説明

撮像装置における光学系調整治具及び該治具を使用する光学系調整方法

【課題】イメージセンサの位置を安価で高精度に調整することができる、治具を使用する撮像装置における光学系調整方法を提供する。
【解決手段】少なくとも一端側が断面円形とされる棒状部と、棒状部の一端側先端に設けられ、棒状部の軸心と平行で、かつ軸心と偏心して配置される断面円形のピン部と、を備えてなる治具を使用する光学系調整方法であって、第一の部材と第二の部材の相対的位置を調整する撮像装置における光学系調整方法において、第一の部材には調整治具における棒状部の断面円形部分が挿入される孔が形成され、かつ第二の部材にはピン部が挿入される凹部が形成されており、第一の部材と第二の部材を所定の関係に配置し、第一の部材に形成される孔に棒状部の断面円形部分を挿入し、かつ第二の部材に形成される凹部にピン部を挿入して、棒状部の断面円形部分とピン部の何れか一方を軸として回転させることで、第一の部材と第二の部材の相対的位置を調整することを特徴とする。

【発明の詳細な説明】
【技術分野】
【0001】
本発明は、撮像装置における光学系調整治具及び該治具を使用する光学系調整方法に関する。
【背景技術】
【0002】
固体撮像素子を使用したテレビカメラや画像読取装置(スキャナ)などの撮像装置には、一般にCCD(Charge Coupled Device)イメージセンサが利用されている。これら撮像装置は、レンズを備えたレンズ筒(鏡筒)103と、該レンズを通して像を読み取るイメージセンサ105と、該イメージセンサ105を固定する取付基板104から構成され、組み立て時に、イメージセンサ105の位置の調整が行われるものである(特許文献1参照)。
【0003】
図14及び図15は、特許文献1に記載されたイメージセンサ105の位置調整方法を示す。

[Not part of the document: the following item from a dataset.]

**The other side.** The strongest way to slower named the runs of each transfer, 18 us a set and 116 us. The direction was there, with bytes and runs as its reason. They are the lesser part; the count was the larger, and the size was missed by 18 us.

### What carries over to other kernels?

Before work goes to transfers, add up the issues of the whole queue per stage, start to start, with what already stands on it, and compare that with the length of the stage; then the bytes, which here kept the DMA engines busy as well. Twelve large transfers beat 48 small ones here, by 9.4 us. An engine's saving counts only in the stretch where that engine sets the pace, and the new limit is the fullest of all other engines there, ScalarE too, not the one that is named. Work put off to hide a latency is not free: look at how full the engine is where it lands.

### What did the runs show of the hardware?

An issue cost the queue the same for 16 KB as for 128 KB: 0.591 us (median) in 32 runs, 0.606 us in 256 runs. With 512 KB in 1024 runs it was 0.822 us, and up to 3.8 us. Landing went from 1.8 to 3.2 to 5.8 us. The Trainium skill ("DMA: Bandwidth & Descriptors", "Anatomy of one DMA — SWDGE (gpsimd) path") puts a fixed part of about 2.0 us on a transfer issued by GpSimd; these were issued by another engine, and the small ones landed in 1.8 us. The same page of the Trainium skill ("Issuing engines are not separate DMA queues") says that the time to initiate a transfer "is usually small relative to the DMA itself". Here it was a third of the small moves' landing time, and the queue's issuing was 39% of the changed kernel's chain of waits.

特許文献1に記載のものは、イメージセンサ105の取付基板104が、イメージセンサ105の主走査方向と同一の横方向(X軸方向)、及び上下方向(Y軸方向)に移動可能であり、またレンズの光軸(L軸)を中心に回転可能な構造となっている。そして、レンズの光軸に対しほぼ直角に配置された取付基板104にイメージセンサ105を固定した後、該イメージセンサ105によるパターン132の読み取りが行われ、該読み取り情報に基づいて取付基板104を移動させイメージセンサ105の位置を調整するものである。
【0004】
図14に記載の方法は、例えばオシロスコープを見ながら、ねじ106及びレンチ107を使って手作業により取付基板104を移動させイメージセンサ105の位置の調整を行うものである。

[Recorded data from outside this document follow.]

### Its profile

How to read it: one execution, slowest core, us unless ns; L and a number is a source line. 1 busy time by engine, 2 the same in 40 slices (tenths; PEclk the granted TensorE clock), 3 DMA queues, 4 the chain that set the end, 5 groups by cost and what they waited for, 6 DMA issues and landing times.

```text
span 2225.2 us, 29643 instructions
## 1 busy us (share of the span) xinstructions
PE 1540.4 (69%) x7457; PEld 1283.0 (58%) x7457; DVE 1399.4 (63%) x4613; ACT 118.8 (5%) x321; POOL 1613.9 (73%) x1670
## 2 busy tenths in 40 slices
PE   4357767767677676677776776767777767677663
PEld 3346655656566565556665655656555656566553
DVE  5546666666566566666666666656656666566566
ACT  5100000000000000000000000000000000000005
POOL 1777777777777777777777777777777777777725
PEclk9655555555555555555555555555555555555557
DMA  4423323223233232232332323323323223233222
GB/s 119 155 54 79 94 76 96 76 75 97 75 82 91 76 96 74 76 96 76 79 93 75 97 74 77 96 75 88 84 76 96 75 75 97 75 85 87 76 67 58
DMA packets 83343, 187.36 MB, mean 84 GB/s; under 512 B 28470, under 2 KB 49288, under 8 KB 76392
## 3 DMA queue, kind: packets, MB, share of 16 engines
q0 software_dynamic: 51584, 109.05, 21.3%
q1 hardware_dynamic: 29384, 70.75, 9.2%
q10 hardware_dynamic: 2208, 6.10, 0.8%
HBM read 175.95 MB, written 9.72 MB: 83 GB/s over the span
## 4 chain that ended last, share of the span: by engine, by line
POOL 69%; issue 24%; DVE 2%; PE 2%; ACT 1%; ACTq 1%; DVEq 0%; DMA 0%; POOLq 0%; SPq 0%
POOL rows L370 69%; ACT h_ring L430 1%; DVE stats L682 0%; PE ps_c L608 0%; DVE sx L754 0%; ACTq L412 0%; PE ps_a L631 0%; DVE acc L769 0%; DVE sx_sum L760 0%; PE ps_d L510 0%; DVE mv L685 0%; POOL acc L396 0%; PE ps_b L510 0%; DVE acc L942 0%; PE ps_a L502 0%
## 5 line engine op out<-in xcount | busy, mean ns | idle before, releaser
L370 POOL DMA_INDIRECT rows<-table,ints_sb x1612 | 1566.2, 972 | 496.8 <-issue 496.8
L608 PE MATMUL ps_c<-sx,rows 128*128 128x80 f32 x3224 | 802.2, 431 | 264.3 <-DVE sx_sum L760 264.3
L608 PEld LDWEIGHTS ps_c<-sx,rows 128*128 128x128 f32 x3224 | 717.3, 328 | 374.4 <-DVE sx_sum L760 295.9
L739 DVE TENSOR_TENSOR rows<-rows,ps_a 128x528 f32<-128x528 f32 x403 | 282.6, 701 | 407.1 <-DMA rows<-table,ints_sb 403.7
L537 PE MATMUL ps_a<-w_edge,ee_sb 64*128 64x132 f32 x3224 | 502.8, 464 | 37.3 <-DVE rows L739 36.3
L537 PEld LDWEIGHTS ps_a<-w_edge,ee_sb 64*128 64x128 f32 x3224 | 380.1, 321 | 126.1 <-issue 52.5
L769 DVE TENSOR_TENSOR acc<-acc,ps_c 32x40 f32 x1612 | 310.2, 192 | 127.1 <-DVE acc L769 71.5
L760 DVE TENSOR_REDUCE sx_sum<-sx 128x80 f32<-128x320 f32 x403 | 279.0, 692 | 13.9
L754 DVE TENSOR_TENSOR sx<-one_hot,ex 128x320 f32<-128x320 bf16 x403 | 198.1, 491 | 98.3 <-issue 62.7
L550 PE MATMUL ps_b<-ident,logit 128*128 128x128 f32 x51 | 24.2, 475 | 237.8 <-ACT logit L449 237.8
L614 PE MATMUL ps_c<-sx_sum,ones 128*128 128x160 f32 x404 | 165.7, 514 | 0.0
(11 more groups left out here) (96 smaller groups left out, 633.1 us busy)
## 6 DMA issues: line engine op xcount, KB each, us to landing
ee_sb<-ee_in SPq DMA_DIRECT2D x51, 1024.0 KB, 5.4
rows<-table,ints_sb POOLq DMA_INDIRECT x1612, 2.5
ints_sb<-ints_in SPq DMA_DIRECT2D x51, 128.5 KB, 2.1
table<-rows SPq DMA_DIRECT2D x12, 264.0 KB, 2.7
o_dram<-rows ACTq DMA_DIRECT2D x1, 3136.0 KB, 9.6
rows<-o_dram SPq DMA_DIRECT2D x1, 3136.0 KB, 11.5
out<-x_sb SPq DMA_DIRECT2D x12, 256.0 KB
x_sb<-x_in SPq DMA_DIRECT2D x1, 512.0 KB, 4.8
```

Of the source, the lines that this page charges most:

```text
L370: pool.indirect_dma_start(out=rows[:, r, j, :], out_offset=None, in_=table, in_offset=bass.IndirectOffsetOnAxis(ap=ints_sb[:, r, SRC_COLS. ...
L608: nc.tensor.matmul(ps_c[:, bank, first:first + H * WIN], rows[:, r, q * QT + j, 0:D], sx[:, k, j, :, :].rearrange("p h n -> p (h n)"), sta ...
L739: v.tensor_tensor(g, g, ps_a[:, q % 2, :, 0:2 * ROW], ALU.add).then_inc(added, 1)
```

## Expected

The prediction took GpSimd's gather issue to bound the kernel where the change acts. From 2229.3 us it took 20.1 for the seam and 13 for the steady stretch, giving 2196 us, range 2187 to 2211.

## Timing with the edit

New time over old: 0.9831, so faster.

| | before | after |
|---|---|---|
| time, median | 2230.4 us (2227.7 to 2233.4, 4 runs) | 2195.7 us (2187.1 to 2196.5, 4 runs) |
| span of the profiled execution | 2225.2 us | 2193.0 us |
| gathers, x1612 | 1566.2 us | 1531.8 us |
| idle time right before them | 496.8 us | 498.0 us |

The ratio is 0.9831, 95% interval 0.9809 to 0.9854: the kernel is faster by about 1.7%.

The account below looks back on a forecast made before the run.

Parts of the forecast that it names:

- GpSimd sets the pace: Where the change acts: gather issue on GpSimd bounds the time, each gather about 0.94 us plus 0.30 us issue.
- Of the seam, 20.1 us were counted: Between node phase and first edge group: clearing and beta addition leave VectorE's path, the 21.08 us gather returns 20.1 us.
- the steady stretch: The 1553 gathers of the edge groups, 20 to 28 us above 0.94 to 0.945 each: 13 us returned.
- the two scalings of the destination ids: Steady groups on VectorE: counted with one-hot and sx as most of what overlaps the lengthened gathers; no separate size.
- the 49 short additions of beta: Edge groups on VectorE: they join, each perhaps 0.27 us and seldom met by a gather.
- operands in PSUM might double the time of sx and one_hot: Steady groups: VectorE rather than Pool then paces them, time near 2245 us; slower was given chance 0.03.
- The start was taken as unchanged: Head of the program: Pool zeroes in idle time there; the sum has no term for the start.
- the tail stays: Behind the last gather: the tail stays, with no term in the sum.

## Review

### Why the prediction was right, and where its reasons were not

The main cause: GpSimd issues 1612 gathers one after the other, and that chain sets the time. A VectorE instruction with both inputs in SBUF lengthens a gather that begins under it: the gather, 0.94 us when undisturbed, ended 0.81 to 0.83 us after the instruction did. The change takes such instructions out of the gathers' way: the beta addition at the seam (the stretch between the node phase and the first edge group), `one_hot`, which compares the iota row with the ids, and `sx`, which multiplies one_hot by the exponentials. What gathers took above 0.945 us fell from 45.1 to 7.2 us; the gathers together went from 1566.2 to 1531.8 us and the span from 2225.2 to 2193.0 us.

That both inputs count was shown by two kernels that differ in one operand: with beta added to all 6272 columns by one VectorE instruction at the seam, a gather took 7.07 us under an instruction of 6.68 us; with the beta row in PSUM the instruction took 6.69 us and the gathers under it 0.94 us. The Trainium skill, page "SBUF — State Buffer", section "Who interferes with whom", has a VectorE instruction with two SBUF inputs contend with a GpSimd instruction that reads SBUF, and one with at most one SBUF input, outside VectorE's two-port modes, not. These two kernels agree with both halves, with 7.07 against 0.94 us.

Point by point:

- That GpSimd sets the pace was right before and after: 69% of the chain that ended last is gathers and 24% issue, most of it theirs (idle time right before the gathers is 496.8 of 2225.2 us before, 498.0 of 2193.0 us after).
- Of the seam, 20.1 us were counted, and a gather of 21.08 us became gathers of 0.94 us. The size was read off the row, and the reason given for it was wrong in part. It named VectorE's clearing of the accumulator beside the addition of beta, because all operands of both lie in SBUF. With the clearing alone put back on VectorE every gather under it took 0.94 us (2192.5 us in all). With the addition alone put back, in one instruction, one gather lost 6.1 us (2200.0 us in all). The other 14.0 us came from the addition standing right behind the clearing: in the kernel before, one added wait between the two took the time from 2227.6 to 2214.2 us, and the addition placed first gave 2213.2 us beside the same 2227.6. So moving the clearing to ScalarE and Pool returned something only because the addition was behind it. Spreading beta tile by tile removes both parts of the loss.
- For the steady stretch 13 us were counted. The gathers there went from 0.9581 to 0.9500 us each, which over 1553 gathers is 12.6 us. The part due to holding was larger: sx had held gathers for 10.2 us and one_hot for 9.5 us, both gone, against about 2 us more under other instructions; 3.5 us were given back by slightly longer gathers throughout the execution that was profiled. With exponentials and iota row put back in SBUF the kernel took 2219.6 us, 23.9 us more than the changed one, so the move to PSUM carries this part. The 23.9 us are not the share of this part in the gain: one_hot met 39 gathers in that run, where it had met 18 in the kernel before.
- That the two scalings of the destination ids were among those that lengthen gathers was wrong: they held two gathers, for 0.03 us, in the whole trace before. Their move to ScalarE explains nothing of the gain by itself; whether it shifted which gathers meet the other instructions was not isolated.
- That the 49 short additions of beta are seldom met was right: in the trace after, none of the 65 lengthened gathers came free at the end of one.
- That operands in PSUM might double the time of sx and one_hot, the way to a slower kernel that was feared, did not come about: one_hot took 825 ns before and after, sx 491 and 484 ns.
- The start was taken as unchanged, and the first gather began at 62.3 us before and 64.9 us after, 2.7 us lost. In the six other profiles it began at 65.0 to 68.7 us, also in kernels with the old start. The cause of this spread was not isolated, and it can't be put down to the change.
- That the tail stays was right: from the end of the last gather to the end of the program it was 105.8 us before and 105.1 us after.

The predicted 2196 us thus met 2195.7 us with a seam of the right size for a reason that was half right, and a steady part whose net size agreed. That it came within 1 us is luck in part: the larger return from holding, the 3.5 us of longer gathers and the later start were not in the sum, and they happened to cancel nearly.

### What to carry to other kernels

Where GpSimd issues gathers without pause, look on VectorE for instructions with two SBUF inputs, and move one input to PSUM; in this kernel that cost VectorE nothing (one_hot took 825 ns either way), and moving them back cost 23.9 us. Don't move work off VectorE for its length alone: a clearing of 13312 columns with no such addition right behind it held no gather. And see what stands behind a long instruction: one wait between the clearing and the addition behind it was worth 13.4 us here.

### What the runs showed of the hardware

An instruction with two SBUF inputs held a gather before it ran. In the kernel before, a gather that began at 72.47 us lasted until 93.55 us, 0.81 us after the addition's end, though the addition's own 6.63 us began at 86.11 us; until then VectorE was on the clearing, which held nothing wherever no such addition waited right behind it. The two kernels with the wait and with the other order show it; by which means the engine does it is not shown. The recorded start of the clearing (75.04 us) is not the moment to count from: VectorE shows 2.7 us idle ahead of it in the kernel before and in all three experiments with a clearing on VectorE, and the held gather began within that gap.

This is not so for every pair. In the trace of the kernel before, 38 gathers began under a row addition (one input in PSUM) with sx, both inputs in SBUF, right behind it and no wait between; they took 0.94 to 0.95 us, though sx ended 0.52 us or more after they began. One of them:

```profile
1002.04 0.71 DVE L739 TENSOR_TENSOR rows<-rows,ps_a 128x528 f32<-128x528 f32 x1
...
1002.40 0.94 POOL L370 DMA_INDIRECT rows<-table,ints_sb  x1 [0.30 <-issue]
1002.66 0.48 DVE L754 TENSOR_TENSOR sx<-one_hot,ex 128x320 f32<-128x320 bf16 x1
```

一方、図15に記載の方法は、前記取付基板104をX軸方向、Y軸方向へ移動させ、またL軸を中心として回転させるパルスモータ120〜122をそれぞれ配置するものであり、イメージセンサ105による調整パターン132の読み取り情報に基づいて当該パルスモータ120〜122を駆動制御し取付基板104を移動させ、イメージセンサ105の位置を調整するものである。
【0005】
しかしながら、図14に記載の手動による調整方法では、イメージセンサの位置調整精度は50μm程度であり、それ以上の高精度の調整は望めない。
また、図15に記載のパルスモータを利用した自動調整方法では、装置が大型化したり高価になるという問題がある。
【先行技術文献】
【特許文献】
【0006】
【特許文献1】特公平3−56506号公報
【発明の概要】
【発明が解決しようとする課題】
【0007】
そこで、本発明は、イメージセンサの位置を安価で高精度に調整することができる、撮像装置における光学系調整治具及び該治具を使用する光学系調整方法を提供することを目的とする。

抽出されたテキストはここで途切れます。